→ **Task objective**: Reproduce each line from the records that holds "name".
╭──
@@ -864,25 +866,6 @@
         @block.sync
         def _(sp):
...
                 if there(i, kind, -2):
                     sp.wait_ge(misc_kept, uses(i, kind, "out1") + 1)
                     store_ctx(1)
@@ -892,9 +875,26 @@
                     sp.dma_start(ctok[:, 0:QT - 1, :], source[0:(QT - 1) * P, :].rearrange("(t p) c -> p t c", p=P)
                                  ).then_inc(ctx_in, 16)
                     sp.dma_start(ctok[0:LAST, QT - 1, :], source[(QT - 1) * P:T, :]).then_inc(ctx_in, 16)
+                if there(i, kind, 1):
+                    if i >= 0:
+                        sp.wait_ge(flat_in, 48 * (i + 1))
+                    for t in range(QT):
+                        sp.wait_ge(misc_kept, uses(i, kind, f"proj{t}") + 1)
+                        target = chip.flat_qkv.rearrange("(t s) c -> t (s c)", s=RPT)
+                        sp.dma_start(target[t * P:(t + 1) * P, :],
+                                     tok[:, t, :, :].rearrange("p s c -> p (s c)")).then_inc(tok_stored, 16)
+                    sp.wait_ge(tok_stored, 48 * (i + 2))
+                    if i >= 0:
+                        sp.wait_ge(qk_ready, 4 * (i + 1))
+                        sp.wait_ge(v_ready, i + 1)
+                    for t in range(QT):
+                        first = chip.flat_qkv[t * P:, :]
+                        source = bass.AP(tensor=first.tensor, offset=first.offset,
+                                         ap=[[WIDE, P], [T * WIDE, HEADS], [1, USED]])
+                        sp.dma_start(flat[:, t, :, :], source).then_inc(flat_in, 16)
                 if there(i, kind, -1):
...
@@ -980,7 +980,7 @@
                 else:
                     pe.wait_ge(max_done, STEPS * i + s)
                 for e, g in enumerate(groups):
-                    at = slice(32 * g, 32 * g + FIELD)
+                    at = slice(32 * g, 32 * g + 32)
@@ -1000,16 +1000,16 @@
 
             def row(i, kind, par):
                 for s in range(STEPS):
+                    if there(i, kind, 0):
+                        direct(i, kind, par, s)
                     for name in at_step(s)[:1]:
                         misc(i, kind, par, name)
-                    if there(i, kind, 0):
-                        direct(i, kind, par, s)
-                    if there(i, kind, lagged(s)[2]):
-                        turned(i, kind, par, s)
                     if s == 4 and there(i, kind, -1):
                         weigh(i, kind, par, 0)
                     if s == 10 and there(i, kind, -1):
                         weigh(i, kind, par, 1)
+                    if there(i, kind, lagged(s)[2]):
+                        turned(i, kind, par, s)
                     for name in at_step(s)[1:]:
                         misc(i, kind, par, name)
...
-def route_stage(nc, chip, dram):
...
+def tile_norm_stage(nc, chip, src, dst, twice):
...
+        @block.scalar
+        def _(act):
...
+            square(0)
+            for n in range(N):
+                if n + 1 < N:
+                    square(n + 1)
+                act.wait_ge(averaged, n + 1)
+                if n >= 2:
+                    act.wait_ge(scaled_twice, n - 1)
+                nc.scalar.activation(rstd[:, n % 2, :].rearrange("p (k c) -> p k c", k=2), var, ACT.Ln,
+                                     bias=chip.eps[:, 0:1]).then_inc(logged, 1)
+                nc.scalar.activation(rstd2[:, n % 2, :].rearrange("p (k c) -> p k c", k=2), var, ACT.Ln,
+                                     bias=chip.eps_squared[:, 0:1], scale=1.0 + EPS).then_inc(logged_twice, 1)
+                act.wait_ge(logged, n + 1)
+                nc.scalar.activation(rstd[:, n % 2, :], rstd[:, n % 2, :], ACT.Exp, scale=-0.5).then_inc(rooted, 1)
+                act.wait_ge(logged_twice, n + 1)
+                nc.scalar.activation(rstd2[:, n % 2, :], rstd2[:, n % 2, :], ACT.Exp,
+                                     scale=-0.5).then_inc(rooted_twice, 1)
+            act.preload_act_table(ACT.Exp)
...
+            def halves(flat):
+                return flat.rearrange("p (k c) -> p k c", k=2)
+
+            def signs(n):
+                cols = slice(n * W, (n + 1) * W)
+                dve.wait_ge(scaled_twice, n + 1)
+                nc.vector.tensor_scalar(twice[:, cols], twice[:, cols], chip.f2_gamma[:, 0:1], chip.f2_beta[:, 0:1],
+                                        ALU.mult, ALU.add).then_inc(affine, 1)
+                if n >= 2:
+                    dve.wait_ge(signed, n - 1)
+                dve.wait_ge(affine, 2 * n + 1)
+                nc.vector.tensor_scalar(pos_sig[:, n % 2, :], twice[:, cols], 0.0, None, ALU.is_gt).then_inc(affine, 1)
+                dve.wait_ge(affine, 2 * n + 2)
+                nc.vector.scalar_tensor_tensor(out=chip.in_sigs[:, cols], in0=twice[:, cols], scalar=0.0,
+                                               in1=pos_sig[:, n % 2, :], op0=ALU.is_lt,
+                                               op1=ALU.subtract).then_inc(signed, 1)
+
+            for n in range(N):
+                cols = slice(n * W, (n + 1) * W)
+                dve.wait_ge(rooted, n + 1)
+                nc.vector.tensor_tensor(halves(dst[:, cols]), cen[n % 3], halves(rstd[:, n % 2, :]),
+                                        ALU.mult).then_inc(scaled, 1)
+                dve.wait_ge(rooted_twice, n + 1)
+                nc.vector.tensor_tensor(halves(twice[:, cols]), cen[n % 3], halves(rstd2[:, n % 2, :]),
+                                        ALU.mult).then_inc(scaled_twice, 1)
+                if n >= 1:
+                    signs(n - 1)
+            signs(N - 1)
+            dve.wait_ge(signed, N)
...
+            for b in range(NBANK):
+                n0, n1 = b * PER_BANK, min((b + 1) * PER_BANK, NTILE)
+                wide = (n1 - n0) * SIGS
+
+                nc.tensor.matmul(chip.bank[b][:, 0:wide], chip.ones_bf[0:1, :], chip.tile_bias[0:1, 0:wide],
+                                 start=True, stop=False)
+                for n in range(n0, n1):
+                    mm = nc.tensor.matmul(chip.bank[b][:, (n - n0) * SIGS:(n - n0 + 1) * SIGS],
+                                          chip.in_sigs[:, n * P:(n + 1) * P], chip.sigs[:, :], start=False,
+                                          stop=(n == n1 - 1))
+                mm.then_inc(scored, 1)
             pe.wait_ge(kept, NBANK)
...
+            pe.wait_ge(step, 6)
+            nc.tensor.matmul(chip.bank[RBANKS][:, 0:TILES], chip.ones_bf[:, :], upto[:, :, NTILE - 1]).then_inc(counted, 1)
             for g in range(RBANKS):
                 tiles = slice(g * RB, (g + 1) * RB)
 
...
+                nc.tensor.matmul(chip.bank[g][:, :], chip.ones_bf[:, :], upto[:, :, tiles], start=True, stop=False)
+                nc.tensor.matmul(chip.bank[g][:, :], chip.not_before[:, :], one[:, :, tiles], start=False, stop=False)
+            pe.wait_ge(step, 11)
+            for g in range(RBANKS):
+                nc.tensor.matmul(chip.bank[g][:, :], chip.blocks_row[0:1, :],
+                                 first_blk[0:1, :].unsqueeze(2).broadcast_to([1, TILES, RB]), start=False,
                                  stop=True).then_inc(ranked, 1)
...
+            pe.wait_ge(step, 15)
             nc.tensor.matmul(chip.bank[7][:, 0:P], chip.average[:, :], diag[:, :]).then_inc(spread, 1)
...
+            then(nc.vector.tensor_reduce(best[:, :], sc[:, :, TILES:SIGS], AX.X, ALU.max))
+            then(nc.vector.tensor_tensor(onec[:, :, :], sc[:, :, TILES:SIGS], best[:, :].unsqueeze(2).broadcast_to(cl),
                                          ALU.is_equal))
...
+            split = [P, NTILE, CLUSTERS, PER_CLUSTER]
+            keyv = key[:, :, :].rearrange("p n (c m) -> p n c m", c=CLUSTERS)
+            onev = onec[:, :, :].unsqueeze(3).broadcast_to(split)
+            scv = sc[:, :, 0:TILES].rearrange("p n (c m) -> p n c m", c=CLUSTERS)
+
╰──
╭──
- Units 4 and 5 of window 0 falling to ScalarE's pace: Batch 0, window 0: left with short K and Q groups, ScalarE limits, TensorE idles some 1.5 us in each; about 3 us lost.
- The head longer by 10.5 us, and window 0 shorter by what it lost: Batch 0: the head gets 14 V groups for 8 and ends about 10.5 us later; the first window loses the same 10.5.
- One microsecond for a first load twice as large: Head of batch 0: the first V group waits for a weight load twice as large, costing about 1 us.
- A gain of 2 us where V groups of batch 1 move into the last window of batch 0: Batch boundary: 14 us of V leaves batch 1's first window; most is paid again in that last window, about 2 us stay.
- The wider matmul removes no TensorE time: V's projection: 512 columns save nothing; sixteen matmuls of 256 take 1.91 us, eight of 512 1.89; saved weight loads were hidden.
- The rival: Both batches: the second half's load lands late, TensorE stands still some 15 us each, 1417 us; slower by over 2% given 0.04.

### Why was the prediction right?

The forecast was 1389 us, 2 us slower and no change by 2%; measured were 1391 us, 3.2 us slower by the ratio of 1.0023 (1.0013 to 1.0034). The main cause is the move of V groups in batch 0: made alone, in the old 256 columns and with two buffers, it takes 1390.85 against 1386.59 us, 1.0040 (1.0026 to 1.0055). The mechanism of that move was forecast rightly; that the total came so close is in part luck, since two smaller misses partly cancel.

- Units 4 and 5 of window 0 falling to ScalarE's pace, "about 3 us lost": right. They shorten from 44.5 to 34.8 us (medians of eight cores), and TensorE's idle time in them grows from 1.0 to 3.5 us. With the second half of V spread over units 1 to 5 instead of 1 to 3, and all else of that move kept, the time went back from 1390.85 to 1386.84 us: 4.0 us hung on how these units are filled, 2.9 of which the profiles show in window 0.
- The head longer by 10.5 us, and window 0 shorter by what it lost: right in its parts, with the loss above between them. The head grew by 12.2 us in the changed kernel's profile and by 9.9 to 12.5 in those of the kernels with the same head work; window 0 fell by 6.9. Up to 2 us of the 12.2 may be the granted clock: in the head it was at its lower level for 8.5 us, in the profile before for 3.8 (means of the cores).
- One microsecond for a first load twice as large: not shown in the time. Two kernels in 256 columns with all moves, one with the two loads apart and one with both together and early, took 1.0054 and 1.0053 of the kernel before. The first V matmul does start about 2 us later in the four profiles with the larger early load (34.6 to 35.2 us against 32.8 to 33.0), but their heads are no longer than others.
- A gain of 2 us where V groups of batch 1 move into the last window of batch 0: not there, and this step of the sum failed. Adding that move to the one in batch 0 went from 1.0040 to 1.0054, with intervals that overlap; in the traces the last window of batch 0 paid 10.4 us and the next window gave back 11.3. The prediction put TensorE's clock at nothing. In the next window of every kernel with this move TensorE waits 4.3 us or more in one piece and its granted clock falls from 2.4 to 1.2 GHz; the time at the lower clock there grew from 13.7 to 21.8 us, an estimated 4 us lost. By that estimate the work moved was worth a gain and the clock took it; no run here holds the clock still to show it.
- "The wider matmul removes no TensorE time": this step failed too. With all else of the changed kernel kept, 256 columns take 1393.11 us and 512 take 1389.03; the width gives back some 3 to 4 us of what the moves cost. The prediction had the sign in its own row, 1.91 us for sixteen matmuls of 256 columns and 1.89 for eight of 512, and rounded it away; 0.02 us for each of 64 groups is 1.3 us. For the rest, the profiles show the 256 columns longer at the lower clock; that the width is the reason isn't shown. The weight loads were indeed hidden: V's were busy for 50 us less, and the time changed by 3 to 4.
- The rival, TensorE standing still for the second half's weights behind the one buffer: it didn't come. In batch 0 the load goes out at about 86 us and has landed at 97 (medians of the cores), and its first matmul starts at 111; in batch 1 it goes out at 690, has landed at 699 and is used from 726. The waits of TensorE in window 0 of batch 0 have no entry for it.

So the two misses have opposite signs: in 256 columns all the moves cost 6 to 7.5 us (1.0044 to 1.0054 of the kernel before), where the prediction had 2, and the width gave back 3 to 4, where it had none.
╰──
→ **Your response**:
                     for name in at_step(s)[:1]:
                         misc(i, kind, par, name)
                     for name in at_step(s)[1:]:
                         misc(i, kind, par, name)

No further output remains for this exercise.